The rapid advancement of AI and genomic technologies has paved the way for innovative approaches in predicting disease susceptibility and personalizing treatment. This chapter explores the integration of AI in genomic sequencing, with a particular focus on the application of deep learning models, multi-omics data, and federated learning in clinical genomics. Key methods for identifying genetic markers and disease risk factors are discussed, along with the challenges associated with data diversity, model interpretability, and privacy concerns. Special emphasis was placed on the emerging role of AI-powered genomic platforms in early disease detection, highlighting case studies in cancer, cardiovascular diseases, neurological disorders, and rare genetic conditions. The chapter also addresses the importance of equitable AI model development through federated learning to mitigate population bias and ensure inclusivity across diverse demographic groups.

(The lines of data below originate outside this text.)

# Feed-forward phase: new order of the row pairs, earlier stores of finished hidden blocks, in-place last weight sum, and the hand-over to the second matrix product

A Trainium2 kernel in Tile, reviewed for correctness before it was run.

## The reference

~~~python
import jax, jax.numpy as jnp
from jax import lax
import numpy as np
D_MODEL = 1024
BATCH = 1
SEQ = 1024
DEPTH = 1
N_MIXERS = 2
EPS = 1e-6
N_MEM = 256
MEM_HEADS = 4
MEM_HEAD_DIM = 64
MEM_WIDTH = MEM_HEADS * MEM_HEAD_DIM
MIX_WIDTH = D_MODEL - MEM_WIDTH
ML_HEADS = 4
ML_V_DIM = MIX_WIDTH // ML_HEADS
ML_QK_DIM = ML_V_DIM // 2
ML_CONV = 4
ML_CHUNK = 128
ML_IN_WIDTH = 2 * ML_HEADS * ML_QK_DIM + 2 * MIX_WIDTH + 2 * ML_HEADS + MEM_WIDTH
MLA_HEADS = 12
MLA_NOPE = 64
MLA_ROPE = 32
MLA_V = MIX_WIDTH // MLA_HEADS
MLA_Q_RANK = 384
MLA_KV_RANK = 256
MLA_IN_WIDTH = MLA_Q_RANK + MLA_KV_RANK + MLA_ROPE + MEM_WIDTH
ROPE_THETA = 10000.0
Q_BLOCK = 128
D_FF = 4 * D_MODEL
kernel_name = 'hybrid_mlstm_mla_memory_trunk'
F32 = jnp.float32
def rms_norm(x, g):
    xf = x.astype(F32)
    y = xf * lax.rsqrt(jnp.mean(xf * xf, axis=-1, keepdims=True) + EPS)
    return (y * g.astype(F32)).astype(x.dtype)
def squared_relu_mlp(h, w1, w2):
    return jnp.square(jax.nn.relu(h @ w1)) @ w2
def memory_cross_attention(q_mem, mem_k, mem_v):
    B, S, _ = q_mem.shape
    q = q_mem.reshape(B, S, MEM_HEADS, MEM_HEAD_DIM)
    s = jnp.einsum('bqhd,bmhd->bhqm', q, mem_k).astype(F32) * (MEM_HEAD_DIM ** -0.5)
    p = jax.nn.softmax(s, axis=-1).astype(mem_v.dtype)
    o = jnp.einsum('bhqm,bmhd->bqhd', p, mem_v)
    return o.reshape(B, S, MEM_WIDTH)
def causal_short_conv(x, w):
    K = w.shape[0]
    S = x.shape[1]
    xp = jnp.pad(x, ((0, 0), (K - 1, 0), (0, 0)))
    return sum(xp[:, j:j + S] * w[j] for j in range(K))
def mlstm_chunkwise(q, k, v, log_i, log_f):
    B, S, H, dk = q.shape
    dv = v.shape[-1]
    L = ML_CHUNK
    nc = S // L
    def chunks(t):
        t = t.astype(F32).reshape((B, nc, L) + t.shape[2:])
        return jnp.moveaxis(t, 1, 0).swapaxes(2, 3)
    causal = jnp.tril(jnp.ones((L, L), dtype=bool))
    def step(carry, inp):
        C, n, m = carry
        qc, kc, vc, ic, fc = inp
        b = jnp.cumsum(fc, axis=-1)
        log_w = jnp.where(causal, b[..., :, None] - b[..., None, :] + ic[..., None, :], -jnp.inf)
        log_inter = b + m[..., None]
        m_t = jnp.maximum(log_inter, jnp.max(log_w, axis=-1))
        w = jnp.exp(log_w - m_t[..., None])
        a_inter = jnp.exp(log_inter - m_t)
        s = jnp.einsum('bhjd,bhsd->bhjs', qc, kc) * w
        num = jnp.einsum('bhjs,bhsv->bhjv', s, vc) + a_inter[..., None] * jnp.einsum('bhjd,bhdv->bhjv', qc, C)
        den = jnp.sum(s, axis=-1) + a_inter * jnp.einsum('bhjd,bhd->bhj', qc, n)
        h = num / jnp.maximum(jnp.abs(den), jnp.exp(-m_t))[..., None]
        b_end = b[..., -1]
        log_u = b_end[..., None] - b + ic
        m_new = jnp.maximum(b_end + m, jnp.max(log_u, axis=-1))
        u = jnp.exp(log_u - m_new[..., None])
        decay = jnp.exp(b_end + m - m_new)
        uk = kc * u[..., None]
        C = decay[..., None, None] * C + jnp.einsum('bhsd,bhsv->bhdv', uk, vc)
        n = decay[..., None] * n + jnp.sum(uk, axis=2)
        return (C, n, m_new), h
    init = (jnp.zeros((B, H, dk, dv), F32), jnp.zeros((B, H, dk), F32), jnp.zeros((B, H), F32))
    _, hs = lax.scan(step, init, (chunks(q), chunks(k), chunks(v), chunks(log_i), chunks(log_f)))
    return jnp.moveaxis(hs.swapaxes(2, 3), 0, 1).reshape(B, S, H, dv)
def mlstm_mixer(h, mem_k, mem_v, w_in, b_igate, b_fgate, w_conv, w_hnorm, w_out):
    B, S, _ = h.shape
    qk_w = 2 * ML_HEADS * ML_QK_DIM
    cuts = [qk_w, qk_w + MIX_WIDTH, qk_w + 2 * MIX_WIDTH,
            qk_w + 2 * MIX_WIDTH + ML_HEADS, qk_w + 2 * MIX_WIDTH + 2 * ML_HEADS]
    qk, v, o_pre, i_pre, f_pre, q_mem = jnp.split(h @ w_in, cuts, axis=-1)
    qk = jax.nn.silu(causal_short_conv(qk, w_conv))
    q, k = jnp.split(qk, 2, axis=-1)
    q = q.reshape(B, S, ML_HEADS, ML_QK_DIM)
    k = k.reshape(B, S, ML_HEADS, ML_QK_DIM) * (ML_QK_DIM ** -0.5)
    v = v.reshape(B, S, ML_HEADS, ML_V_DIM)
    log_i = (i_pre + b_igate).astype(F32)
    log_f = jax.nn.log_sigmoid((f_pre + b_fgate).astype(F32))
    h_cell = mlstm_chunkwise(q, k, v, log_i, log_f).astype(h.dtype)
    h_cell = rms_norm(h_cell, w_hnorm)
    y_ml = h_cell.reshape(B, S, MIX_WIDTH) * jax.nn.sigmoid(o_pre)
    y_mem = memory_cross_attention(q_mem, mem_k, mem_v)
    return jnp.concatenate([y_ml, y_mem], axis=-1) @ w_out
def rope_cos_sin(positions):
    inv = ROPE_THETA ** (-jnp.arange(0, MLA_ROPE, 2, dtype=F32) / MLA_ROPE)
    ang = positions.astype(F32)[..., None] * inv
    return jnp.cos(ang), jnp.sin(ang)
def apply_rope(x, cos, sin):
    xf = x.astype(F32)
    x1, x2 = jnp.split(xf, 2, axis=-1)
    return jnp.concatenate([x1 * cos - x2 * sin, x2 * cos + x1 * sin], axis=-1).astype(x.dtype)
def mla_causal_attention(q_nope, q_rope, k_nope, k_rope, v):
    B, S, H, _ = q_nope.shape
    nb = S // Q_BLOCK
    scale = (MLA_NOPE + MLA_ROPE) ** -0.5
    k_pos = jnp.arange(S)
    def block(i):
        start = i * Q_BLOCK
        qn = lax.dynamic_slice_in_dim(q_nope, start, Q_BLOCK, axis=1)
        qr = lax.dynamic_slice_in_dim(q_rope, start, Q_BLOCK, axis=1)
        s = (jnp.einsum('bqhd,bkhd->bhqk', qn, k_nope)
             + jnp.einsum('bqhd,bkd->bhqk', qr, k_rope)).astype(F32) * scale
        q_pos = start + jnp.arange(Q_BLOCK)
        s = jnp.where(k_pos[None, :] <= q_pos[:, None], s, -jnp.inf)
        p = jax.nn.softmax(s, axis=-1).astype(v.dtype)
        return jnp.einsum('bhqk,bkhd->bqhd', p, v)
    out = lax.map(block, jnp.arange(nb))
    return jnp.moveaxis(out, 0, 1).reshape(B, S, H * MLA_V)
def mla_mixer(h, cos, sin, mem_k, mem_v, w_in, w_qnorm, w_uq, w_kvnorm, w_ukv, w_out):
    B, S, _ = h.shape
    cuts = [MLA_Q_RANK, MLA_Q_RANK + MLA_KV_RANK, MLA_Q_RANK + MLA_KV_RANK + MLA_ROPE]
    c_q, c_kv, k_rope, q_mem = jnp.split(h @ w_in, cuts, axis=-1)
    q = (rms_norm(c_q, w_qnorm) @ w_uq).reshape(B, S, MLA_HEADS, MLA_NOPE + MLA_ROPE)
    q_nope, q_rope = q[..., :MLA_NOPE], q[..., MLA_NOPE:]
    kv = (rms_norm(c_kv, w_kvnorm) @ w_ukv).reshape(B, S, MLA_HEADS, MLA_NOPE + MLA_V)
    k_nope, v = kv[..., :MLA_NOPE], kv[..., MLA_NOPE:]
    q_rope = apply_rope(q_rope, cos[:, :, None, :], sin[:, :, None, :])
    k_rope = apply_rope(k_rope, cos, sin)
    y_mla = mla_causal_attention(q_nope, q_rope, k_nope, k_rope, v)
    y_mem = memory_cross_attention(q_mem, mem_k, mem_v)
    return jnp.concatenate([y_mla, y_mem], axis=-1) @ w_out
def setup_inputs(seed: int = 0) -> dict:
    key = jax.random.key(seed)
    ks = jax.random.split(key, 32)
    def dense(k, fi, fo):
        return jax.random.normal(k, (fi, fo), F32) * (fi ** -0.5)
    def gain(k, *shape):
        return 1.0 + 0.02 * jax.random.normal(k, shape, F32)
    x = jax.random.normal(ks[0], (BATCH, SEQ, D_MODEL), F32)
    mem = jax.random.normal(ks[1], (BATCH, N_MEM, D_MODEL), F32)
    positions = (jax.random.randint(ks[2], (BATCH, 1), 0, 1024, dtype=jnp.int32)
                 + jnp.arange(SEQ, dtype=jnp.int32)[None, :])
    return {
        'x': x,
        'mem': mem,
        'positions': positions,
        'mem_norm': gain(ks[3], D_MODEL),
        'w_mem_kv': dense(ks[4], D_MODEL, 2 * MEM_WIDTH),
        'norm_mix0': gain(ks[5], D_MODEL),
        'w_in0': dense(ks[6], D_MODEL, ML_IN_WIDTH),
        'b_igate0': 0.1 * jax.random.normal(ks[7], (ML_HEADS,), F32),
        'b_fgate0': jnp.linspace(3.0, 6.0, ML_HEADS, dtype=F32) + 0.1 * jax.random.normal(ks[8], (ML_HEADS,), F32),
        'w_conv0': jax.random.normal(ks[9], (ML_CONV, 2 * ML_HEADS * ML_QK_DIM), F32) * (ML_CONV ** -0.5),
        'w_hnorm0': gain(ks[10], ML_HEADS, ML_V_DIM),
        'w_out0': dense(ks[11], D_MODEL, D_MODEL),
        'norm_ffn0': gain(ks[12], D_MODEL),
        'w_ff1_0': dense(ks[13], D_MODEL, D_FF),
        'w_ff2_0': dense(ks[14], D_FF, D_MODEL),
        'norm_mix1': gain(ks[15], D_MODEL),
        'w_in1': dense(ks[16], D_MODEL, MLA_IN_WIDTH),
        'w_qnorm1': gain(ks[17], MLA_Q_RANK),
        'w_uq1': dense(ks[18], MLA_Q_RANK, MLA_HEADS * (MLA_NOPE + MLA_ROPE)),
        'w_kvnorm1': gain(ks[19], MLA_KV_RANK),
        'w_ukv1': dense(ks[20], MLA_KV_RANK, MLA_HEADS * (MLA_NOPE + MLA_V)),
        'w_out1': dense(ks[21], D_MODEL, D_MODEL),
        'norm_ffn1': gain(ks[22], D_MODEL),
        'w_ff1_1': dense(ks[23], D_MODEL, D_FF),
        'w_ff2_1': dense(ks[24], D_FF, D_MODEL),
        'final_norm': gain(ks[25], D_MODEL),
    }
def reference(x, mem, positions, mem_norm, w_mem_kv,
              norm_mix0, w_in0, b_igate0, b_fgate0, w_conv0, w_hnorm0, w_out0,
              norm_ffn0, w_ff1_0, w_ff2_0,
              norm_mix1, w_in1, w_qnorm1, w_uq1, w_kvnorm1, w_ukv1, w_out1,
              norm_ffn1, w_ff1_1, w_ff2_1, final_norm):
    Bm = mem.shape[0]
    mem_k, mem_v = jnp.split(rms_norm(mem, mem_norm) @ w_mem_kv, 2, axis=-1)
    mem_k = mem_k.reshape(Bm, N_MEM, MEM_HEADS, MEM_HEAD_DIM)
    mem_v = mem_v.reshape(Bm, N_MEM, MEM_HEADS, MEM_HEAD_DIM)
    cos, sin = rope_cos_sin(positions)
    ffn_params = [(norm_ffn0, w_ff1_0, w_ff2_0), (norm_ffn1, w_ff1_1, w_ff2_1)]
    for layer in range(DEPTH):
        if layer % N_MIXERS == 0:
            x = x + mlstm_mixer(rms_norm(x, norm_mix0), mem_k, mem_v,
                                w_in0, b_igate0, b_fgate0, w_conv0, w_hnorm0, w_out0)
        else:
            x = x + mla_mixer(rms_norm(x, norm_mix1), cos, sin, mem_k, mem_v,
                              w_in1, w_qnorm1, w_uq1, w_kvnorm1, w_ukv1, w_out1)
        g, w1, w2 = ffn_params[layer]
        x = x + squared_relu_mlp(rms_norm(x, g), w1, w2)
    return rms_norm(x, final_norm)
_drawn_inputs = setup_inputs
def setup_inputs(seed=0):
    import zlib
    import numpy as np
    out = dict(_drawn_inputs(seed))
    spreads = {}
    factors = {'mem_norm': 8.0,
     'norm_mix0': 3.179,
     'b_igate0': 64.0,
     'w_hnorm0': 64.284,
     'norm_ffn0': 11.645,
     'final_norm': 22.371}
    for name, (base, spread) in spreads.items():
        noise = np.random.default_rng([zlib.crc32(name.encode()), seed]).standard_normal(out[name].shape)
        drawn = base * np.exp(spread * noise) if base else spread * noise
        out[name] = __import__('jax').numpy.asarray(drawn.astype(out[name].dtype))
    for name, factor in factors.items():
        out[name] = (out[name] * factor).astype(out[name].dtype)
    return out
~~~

By bridging the gap between computational genomics and clinical applications, this chapter provides insights into the transformative potential of AI in personalized medicine, while offering critical perspectives on the future directions and challenges in the field. 

Introduction

The integration of AI with genomic technologies was rapidly transforming the landscape of modern medicine, offering unprecedented opportunities for precision healthcare [1]. In recent years, advancements in genomic sequencing have generated vast amounts of biological data, providing deep insights into genetic factors that influence disease susceptibility [2]. Analyzing and interpreting these complex datasets presents significant challenges, requiring powerful computational tools capable of processing massive amounts of information [3]. AI has emerged as a key enabler, utilizing machine learning algorithms, particularly deep learning models, to extract meaningful patterns from genomic data [4]. This chapter explores the significant role of AI in genomic sequencing, shedding light on how these advanced technologies are reshaping disease prediction, risk assessment, and personalized treatment strategies [5]. AI-driven genomic platforms are particularly promising for identifying genetic variations associated with complex diseases such as cancer, cardiovascular disorders, and neurodegenerative diseases [6]. Traditionally, genomic research relied heavily on statistical methods to identify associations between genetic variants and disease traits, but these approaches often fell short in capturing intricate, nonlinear relationships within the data [7]. By leveraging deep learning techniques, AI models can now uncover hidden patterns and subtle genetic markers that contribute to disease onset [8]. AI can facilitate the integration of multi-omics data, combining genomic, transcriptomic, proteomic, and metabolomic information to offer a more comprehensive view of disease mechanisms [9,10]. This multi-dimensional approach enhances the accuracy of disease risk prediction, enabling more personalized and effective interventions for individuals.